* [ASSIGNMENT]:
Below are some records. Reproduce them exactly from their first line through the line with "85% / 76% / 68% |", inclusive.
___ TASK MATERIAL
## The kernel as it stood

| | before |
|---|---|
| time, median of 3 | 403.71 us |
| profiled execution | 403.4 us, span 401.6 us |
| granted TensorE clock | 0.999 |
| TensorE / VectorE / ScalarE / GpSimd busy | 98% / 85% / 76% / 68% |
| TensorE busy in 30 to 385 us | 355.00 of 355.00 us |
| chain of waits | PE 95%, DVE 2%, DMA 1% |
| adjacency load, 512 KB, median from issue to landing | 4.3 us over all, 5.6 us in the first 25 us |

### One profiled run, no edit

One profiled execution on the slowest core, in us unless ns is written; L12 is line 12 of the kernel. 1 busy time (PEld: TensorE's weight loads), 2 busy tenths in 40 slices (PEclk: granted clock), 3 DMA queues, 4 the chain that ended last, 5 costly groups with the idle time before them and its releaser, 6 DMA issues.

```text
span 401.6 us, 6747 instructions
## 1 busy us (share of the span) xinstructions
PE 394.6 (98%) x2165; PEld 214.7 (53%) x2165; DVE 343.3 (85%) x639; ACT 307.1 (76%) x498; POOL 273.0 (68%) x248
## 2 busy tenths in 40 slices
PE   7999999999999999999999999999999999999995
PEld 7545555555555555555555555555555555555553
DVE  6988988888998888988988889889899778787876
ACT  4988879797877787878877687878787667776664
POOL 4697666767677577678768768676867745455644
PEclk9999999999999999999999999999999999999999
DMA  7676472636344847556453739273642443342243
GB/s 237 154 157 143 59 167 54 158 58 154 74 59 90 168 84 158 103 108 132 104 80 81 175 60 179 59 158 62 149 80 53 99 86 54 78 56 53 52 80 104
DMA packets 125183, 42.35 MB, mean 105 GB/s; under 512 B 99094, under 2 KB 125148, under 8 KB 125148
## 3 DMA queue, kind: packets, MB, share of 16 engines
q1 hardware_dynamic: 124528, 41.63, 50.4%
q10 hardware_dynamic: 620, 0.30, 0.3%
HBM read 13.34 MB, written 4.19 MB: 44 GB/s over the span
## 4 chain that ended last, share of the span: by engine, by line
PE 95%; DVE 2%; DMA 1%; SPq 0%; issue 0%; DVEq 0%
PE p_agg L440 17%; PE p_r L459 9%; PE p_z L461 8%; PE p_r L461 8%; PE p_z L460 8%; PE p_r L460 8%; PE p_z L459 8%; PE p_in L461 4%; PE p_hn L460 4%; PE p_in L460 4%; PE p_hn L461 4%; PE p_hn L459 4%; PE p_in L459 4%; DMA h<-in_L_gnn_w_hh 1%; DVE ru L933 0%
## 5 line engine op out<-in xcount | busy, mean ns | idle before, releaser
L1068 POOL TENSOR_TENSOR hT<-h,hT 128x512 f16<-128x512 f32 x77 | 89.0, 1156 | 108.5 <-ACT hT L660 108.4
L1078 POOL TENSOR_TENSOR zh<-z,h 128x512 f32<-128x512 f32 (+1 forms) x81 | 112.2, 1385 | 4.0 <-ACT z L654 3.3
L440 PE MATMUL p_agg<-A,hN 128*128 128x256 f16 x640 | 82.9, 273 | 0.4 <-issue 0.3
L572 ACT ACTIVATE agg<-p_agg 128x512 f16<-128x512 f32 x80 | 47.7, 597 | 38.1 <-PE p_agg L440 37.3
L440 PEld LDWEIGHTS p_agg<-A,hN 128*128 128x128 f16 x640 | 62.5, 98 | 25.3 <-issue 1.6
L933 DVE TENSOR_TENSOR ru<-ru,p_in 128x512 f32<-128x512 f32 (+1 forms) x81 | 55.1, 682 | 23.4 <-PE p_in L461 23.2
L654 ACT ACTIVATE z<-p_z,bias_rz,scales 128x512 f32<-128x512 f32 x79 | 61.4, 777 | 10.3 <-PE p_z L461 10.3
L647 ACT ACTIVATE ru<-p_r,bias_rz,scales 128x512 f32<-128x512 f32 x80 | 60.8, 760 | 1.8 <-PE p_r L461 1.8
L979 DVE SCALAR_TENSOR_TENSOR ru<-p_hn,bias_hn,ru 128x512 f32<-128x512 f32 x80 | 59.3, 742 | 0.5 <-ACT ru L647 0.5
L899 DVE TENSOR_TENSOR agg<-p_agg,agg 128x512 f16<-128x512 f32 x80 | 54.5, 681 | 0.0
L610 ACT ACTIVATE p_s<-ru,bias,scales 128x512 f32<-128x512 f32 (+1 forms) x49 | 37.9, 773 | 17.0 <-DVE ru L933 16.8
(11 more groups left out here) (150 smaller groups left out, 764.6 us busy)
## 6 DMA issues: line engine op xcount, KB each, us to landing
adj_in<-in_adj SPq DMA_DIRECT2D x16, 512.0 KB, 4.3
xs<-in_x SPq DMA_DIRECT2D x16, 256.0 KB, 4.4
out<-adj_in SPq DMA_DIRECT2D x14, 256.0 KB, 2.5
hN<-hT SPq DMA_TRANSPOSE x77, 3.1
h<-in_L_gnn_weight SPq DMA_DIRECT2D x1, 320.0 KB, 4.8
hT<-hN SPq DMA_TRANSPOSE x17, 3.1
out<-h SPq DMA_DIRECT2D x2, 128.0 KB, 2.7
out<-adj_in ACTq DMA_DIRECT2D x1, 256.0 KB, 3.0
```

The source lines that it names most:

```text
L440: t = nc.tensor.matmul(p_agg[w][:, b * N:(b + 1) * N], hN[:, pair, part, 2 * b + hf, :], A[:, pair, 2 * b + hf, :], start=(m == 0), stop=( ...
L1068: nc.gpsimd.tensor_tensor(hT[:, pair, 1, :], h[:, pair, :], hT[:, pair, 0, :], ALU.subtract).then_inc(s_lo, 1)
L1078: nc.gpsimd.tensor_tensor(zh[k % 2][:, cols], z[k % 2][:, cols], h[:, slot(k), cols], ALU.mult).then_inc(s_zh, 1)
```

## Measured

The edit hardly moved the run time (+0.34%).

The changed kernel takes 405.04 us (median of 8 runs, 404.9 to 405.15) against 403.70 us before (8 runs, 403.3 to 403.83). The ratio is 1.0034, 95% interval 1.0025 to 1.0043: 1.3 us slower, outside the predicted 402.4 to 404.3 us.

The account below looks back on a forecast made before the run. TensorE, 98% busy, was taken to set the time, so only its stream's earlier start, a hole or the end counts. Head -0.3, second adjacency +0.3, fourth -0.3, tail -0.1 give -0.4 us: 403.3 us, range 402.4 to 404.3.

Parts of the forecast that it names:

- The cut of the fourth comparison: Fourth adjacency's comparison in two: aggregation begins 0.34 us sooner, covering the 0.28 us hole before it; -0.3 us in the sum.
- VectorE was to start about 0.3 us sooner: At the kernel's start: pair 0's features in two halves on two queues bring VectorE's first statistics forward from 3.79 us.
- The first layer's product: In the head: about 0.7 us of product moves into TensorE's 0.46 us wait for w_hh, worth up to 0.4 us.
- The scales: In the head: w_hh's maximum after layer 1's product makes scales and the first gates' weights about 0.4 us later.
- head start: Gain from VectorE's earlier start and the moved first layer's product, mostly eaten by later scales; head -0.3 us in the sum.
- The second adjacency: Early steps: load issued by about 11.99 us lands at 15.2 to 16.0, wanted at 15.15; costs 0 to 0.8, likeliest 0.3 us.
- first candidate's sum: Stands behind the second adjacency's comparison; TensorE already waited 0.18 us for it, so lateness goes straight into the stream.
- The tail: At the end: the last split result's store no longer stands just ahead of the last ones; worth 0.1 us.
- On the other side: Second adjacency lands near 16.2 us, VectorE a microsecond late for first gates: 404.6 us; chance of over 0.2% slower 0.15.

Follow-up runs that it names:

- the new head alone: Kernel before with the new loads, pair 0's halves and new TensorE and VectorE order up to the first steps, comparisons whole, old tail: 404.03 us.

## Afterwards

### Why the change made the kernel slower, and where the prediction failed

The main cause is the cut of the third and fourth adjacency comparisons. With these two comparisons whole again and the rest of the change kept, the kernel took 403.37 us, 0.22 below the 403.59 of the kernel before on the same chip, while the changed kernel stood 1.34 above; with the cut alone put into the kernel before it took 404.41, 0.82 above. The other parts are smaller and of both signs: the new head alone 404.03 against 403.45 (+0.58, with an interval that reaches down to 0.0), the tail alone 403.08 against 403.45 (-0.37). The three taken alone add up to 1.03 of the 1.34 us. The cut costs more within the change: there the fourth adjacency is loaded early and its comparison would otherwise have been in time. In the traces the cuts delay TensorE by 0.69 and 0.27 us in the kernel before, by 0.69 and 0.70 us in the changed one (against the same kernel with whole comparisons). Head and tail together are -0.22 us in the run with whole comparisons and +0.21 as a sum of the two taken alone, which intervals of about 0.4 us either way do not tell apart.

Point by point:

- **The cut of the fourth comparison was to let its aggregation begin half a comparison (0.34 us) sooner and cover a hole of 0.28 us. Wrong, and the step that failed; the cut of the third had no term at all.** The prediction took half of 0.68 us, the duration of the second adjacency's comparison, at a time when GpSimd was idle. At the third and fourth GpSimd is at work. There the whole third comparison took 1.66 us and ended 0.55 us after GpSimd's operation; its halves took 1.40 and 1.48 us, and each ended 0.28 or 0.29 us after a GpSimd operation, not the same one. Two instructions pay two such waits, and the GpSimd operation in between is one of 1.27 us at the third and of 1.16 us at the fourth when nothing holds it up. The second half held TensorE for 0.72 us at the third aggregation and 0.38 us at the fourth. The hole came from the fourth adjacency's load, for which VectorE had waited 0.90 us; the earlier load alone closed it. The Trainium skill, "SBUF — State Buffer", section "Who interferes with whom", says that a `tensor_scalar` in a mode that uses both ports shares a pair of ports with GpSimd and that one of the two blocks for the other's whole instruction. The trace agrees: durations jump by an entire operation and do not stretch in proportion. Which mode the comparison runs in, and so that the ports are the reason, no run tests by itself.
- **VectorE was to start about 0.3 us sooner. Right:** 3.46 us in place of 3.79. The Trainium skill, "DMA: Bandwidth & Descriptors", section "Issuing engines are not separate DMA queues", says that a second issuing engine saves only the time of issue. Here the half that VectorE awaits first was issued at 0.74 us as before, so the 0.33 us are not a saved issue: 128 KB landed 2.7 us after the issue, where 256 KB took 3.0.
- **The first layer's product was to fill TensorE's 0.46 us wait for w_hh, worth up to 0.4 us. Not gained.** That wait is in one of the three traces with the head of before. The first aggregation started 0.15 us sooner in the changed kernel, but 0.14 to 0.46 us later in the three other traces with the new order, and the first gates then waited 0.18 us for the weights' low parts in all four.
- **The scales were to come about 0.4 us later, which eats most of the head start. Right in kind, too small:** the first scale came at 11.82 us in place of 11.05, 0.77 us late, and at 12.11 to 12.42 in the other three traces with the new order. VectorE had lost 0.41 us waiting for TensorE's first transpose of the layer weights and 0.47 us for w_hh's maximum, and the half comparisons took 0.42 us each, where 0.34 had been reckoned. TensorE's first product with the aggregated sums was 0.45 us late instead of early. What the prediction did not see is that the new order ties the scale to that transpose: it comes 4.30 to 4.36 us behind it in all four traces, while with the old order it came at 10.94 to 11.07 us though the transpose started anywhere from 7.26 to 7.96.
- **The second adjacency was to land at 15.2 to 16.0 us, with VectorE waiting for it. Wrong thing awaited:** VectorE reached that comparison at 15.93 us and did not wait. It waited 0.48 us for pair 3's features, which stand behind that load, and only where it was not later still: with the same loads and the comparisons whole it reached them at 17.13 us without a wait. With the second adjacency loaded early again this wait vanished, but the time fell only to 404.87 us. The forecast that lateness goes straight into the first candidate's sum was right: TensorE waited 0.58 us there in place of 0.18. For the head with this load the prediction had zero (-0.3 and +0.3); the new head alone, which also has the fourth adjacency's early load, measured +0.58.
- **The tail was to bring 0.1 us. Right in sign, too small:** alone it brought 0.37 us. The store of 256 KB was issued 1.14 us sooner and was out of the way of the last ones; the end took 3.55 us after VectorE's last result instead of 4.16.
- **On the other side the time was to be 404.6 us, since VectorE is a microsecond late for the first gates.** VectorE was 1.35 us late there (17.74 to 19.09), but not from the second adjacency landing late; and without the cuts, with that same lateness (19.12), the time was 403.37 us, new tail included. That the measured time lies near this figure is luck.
______
* [ANSWER TO THIS EXERCISE]:
## The kernel as it stood

| | before |
|---|---|
| time, median of 3 | 403.71 us |
| profiled execution | 403.4 us, span 401.6 us |
| granted TensorE clock | 0.999 |
| TensorE / VectorE / ScalarE / GpSimd busy | 98% / 85% / 76% / 68% |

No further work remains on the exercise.